Are you in good hands with your insurance
By Jennifer Openshaw
Dec. 14, 2004
Against the backdrop of lawsuits and allegations of illegal kickbacks made against insurance brokers by New York Attorney General Eliot Spitzer and the announcement of a lawsuit against five large insurance companies by California Insurance Commissioner John Garamendi, it makes us all wonder if we can trust our insurance company.
If insurance companies are accused of cheating their business clients out of millions of dollars, how are they treating the rest of us?
We rely on insurance policies to protect our most significant assets: our homes, our automobiles, the lives of our family and our livelihood. But do insurance companies deserve our trust?
Unfortunately, there are plenty of stories about people who are in dire financial straits because their insurance company did not help them. Michele, a Cincinnati-based flight attendant with Comair Airlines posted her story on www.consumeraffairs.com, a consumer information site, which publishes consumer complaints.
Michele filed a short-term disability claim with Hartford Insurance Co. that has been denied "on the on the grounds that they are challenging what my occupation is at Comair Airlines," she says.
But, she says "Comair has clearly stated that my occupation is and always has been that of a flight attendant." Michele also points out that she has provided supporting medical documentation proving disability and inability to return to work until she could perform the duties of a flight attendant.

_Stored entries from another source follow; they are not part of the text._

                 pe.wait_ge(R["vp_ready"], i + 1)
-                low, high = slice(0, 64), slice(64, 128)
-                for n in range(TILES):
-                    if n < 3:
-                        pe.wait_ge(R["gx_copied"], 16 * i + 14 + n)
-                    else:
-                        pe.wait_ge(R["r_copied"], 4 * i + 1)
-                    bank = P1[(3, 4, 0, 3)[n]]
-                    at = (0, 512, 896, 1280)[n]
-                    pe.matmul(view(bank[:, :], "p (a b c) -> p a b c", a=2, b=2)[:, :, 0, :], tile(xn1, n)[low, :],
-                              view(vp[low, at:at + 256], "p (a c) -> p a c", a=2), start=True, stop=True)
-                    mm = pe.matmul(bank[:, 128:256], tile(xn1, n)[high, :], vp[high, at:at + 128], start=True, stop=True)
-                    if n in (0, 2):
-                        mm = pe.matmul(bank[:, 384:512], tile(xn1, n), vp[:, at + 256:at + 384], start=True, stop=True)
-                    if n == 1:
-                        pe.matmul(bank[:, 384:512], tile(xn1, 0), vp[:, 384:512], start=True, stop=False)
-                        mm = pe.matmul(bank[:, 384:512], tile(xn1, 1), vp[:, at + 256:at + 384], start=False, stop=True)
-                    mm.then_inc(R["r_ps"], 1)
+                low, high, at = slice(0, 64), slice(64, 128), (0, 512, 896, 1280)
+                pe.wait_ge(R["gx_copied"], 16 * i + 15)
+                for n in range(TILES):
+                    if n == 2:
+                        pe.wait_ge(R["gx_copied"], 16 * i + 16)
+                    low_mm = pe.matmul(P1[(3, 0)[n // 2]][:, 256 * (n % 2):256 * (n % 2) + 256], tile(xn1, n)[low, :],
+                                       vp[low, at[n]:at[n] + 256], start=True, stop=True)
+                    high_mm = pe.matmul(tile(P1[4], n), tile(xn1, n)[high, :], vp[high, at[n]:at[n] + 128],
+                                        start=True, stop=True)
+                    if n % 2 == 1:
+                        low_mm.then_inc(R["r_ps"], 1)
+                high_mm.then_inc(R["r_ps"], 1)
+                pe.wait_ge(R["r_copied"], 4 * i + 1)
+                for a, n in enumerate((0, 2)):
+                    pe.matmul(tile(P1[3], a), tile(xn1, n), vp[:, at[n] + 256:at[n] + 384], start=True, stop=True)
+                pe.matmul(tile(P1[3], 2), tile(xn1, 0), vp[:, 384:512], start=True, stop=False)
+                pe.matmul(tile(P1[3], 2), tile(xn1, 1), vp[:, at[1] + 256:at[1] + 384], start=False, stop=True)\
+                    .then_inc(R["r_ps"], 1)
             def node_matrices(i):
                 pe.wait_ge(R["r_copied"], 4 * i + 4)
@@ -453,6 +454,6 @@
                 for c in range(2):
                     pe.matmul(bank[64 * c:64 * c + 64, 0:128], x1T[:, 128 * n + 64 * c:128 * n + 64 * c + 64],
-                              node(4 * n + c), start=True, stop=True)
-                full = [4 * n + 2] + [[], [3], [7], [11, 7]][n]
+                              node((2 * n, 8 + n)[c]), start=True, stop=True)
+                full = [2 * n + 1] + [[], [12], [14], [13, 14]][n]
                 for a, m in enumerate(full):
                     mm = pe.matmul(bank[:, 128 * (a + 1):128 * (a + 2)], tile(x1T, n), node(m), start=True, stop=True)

UnumProvident: A just say no approach to claims processing
Michele isn't the only one that has had a difficult time collecting on disability insurance. Many others have had the same experience. UnumProvident handles about 30 percent of the U.S. disability policies and is the nation's largest disability carrier.
State insurance regulators and the U.S. Department of Labor have been investigating UnumProvident for inappropriately denying claims for disability benefits. But on Nov. 18, UnumProvident's disabled customers got some good news: UnumProvident agreed to reassess 200,000 denied claims and to pay $15 million in fines.
Spitzer says "these claim denials involved vulnerable workers -- those whose illnesses and injuries prevented them from continuing their employment."
Perhaps other insurance firms will take note and revise their practices. Aggressive claim practices are not isolated to the world of insurance disability. Customers with homeowners, auto and even life insurance policies need to be wary as well. Unfortunately, www.consumeraffairs.com, is rife with stories like Michele's.
Even life insurance claims, despite the seemingly clear-cut nature of a claim, are not immune to claim payment resistance. Wade, a U.S. Army soldier based in El Paso, Texas, lost his wife in a car accident and filed an accidental death claim with Hartford Life. He only received the claim forms after he requested help from the Texas Department of Insurance.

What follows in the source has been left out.